The Next Era of Geopolitics

Discussion in 'Politics' started by Deleted member 839659, Mar 19, 2015.

  1. Today we have independent nations trying to co-operate.
     
    Before you had few strong countries and the rest of the world was one big colony.
     
    Before that kingdoms were all the rage.
     
    And of course empires.
     
    So it's clear the face of the global political scene keeps changing; what's next?
     
    I think we'll have few giant nations. No more small island nation crap. This will be the case when sea levels rise and coastal nations with bad economies will be forced to join in with their more powerful neighbors.

     
  2. All i know is we gotta work with mother nature and father time to get it done.
     
  3. I think you are incorrect.

    Large empires always fall. You are just describing different attempts at large empires.

    The problem is that the more people an authority controls, the lower the ratio of people it actually represents.

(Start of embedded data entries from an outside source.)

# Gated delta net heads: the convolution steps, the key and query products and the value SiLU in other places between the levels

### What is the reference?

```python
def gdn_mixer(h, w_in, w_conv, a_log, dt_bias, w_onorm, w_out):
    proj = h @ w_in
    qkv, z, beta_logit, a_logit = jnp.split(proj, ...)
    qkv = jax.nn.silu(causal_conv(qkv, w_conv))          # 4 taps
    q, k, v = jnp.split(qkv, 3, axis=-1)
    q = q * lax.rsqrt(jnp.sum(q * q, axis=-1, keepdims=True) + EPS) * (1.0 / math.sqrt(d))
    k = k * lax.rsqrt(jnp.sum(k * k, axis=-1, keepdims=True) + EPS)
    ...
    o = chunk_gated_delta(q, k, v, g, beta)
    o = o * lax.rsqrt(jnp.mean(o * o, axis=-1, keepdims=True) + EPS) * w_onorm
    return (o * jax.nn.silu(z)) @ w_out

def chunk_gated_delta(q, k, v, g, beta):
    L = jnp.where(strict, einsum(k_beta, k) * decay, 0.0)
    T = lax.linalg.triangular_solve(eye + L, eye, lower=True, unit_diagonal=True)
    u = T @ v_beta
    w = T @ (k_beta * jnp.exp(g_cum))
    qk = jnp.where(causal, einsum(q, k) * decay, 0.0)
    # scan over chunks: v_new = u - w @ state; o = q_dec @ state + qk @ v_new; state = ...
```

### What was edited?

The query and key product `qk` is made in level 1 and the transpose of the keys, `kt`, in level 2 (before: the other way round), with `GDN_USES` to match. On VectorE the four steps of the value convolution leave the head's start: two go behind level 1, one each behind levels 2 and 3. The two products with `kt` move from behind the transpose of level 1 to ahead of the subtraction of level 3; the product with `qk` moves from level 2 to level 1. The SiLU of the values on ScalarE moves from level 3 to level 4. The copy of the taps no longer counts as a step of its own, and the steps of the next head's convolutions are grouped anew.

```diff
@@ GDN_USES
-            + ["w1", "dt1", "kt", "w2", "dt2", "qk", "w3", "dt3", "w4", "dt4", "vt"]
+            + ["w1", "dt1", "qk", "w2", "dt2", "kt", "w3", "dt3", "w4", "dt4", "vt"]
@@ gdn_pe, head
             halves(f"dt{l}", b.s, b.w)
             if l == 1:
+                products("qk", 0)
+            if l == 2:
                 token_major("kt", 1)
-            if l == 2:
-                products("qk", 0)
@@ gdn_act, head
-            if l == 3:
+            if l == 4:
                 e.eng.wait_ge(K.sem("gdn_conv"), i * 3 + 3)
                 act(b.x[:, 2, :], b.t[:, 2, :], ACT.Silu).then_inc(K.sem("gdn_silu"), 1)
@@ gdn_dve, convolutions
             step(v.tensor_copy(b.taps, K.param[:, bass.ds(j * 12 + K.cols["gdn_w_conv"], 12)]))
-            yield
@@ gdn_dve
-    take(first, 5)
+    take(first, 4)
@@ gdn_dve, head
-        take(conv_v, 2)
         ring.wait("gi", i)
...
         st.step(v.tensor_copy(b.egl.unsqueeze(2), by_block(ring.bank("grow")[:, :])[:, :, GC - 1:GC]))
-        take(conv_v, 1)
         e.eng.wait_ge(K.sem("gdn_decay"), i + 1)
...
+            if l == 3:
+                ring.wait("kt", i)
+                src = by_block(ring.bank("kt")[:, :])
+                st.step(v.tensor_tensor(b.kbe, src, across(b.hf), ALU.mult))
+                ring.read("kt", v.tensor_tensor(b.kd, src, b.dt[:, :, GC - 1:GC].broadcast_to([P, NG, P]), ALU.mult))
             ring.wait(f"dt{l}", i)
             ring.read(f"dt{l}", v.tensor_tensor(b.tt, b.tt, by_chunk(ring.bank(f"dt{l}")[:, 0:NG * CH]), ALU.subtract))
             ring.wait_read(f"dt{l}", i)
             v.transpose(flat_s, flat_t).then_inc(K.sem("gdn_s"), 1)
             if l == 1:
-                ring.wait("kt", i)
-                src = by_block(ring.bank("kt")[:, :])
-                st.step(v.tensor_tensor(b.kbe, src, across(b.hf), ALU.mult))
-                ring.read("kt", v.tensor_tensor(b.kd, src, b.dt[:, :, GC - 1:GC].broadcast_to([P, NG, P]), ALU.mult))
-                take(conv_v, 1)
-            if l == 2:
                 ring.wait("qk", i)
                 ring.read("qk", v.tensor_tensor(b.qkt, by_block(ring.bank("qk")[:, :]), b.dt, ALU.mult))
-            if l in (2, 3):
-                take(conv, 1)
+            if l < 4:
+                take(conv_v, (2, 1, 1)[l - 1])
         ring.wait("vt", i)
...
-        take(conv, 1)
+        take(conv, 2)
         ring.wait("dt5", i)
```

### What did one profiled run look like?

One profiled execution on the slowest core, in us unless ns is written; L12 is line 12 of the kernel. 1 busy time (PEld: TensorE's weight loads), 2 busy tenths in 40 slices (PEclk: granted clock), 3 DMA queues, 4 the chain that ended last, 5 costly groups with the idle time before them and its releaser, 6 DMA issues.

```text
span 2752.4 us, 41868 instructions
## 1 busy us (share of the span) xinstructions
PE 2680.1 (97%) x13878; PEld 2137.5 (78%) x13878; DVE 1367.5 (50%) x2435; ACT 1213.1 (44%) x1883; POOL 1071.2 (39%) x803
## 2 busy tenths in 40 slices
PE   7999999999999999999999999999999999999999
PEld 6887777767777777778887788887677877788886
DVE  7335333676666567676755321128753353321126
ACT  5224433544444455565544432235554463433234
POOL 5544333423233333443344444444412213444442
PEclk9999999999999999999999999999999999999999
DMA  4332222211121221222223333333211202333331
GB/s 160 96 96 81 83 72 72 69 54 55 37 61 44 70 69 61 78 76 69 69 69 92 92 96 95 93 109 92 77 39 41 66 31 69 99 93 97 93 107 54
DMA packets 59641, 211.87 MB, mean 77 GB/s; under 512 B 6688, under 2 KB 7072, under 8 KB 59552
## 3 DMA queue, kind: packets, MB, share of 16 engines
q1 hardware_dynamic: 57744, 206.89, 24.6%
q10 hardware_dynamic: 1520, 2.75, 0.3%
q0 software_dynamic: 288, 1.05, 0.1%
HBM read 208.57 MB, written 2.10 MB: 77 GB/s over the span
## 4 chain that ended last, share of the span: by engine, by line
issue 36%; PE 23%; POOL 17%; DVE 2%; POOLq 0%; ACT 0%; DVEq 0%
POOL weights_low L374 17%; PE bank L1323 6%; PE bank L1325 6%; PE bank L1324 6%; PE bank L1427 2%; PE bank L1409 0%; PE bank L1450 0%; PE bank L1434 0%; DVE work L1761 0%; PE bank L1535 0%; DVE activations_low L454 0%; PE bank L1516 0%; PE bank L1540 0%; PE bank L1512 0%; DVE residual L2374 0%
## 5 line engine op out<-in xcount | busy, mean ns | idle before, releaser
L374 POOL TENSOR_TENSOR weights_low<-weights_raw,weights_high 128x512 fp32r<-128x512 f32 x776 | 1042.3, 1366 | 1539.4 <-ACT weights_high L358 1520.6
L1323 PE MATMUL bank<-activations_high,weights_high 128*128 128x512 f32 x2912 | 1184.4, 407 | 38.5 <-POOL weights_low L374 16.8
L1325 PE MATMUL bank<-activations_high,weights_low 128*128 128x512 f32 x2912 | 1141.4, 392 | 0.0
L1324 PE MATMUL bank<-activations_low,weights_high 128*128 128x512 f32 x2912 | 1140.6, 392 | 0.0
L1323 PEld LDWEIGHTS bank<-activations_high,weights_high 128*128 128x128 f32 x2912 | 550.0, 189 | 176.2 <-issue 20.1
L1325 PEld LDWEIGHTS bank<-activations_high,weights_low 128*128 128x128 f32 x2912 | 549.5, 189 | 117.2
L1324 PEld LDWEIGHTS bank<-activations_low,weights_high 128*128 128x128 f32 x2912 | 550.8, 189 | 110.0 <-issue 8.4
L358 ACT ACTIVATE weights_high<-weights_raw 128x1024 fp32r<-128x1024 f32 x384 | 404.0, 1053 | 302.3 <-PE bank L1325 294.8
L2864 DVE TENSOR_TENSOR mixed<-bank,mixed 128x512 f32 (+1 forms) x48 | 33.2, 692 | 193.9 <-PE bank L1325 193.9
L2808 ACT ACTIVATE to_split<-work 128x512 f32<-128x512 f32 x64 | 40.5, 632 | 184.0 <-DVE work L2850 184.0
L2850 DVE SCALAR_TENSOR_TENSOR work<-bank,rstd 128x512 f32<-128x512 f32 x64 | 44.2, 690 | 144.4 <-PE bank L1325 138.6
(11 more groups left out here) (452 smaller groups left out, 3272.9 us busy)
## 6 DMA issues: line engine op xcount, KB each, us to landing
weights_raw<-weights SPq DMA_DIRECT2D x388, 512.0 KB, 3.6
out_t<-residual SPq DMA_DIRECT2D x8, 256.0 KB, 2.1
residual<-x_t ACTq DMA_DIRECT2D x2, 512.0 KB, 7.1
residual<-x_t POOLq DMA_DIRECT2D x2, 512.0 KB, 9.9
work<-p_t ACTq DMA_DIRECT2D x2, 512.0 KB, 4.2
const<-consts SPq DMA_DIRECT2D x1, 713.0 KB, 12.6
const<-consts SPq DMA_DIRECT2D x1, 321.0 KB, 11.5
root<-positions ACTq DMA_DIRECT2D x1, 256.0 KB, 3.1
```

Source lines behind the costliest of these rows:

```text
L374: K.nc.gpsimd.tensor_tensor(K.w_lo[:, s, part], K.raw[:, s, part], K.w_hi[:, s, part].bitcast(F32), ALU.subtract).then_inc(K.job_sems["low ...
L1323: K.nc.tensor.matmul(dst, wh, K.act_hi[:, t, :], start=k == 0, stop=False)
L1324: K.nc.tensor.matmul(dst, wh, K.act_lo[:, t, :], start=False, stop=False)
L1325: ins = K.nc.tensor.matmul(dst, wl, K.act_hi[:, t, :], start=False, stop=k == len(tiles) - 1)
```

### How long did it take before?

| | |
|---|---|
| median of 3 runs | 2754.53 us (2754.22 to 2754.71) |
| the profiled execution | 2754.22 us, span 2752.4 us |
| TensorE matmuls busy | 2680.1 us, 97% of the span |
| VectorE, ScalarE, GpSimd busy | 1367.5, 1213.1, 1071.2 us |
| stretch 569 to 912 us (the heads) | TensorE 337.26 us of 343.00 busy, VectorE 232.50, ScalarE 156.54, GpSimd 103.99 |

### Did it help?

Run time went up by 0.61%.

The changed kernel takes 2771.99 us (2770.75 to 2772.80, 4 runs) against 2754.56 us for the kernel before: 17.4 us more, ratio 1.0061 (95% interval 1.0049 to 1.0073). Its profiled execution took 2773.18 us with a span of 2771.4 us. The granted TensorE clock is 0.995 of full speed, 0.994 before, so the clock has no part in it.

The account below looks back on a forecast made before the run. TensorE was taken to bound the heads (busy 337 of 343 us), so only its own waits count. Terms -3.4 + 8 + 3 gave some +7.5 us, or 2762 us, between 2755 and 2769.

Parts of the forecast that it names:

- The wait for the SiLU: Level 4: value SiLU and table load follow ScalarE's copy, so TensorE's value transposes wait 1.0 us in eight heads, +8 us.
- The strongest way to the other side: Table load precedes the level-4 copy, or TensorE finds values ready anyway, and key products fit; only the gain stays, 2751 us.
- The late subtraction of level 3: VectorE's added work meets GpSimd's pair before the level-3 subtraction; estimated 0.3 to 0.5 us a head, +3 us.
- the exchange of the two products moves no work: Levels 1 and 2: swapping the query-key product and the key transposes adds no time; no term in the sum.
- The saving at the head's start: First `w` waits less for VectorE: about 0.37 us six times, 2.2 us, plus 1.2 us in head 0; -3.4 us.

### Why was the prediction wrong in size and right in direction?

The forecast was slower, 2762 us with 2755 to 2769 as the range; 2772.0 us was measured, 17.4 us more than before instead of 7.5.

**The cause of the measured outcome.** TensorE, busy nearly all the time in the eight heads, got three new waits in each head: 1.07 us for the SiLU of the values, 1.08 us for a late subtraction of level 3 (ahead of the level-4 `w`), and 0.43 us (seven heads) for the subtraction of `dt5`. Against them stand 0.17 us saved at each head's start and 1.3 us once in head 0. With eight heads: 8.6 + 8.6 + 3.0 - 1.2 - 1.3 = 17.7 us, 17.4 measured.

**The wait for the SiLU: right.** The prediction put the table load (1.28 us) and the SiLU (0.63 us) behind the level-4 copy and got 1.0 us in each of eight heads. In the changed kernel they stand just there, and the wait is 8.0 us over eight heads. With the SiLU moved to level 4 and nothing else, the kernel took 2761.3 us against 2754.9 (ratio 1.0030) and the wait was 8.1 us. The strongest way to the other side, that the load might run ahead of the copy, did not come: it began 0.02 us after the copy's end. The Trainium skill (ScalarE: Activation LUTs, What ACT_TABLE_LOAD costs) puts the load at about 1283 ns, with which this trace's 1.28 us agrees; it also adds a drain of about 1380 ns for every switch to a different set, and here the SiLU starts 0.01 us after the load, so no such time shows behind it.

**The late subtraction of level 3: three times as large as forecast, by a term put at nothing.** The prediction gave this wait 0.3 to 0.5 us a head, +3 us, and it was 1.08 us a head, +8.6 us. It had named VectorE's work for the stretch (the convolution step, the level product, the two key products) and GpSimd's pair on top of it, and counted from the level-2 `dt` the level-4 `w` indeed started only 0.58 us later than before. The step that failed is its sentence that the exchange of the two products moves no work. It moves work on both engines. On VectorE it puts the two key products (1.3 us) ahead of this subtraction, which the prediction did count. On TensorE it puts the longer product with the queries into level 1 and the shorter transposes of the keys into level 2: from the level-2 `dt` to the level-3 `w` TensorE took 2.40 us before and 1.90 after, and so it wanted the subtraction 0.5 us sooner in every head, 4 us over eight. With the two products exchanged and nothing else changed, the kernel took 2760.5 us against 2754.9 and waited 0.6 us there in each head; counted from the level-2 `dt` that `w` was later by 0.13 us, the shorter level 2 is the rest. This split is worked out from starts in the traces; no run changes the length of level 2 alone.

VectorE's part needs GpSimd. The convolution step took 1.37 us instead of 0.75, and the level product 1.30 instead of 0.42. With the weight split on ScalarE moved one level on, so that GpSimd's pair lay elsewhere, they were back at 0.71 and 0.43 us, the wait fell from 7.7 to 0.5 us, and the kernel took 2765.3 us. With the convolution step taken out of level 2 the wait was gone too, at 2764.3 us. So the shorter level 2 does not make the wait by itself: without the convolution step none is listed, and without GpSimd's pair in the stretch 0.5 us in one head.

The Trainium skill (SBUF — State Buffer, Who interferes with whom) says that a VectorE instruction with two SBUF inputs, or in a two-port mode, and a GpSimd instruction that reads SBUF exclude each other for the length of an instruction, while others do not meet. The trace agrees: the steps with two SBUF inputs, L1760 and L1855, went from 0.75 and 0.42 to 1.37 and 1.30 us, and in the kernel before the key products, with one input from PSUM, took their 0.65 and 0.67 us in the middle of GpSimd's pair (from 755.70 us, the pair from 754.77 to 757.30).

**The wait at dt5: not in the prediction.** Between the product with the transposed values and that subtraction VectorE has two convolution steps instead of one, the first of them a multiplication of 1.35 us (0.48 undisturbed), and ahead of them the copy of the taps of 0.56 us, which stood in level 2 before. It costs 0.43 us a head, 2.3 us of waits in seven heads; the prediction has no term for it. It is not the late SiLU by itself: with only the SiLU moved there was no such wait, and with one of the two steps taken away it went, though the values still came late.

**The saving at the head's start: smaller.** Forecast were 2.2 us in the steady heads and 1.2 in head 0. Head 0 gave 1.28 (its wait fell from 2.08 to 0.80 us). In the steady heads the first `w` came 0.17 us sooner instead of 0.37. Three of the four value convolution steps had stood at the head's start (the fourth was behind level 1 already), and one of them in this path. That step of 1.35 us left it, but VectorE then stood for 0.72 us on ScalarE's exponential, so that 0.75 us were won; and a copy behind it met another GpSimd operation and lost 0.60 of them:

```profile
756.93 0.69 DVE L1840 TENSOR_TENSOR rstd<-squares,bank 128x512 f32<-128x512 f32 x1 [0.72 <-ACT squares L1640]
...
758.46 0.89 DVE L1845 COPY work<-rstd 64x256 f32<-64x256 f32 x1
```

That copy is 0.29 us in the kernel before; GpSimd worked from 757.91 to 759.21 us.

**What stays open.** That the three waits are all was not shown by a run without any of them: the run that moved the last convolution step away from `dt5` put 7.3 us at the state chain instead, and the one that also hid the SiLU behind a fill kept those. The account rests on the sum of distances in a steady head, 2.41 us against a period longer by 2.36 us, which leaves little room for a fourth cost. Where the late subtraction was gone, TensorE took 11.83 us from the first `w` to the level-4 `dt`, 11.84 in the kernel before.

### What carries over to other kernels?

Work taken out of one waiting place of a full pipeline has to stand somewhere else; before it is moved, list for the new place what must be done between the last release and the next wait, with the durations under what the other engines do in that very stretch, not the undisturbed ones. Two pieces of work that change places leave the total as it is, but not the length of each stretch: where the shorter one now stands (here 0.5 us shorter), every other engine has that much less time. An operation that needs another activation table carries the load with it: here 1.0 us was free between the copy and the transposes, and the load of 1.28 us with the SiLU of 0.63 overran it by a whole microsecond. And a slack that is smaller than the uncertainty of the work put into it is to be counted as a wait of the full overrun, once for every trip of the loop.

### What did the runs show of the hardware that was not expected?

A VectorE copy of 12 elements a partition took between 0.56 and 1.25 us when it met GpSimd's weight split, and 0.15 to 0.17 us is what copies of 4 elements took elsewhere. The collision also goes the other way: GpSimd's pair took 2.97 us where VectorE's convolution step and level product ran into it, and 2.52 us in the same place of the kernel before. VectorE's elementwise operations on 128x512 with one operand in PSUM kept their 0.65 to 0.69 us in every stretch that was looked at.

    Smaller local governments will always work better

    -yuri
     
  4. Were on the path from 7 billion to anywhere from a doubling to 30 billion by the middle of the century depending on who's figures you are looking at. There simply is not enough resources and all the growth is happening in poor countries practically. Expect the future to be one of a over populated world, famine, massive water shortages, and endless wars over all of that.
     
    Whats great is we all have a front row seat.
     
  5. The important thing is that, in all situations, hegemonic power always exists. Right now the US is hegemon, during the cold war we had a bipolar world, prior to that the UK was hegemon. In the less globalised world, athens was a regional hegemon, persia, mongolia, rome, china, spain, etc etc... One or more hegemonic powers will always rise to the top because international anarchy will always exist and states will always seek to maximise security at the expense of other states. The systems by which states are governed often changes, economic conditions change, cultures change, but realpolitik doesn't, it's constant. You might be interested in reading Fukuyama's The End of History and the Last Man, and noting how utterly wrong he was.
     
  6. I see individual nations maintaining their sovereignty to a degree, but it we will most likely see a continuation of coalitions like the EU forming and eventually becoming consolidated under a banner of 'economic cooperation', 'shared democratic principles', or something along those lines. These coalitions will eventually adopt the same currency and tax regulations and immigration regulations (as we are seeing happening already), and they will basically be the same country, but with a different name and different faces in government (also, the spread of English and access to translation technology will make language barriers even less of an issue).
     
  7. New world order when?
     
  8. Maybe war and famine will ensue until 40% of the world population is wiped out. The remainder will rebuild and just repeat history.
     
  9. that's pretty much how it works.

    History repeated itself with better and better technology

    -yuri
     
  10.  
    Probably so history seems to be filled with that just ever increasing tech.